Search the data for the string "inputs" and gather each line it is in.

—————

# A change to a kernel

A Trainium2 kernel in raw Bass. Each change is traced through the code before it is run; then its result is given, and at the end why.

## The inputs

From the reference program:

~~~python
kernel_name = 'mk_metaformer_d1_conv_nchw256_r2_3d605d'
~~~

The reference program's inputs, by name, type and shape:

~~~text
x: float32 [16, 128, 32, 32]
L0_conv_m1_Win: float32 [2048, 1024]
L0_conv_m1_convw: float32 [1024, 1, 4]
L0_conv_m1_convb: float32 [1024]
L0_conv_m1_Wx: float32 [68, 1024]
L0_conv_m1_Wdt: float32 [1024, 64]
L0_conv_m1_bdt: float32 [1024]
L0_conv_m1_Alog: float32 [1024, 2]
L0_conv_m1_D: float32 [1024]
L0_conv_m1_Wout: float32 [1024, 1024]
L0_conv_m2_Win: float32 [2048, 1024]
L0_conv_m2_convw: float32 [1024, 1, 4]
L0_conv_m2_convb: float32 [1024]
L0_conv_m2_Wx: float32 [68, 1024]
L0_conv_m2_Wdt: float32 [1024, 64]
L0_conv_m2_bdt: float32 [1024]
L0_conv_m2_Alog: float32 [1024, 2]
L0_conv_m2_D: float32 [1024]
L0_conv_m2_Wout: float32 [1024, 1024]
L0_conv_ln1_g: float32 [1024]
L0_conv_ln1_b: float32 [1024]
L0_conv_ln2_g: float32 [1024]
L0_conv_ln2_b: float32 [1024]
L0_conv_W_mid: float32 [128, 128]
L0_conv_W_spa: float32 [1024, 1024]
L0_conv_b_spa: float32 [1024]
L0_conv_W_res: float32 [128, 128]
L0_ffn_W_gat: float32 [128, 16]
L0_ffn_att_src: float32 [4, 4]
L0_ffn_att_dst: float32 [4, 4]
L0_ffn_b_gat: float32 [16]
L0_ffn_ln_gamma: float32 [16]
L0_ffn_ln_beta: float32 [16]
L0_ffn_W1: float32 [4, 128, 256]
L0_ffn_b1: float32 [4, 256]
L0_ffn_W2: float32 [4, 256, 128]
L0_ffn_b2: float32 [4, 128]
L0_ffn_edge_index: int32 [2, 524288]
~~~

—————

> _YOUR SOLUTION_:
## The inputs
The reference program's inputs, by name, type and shape:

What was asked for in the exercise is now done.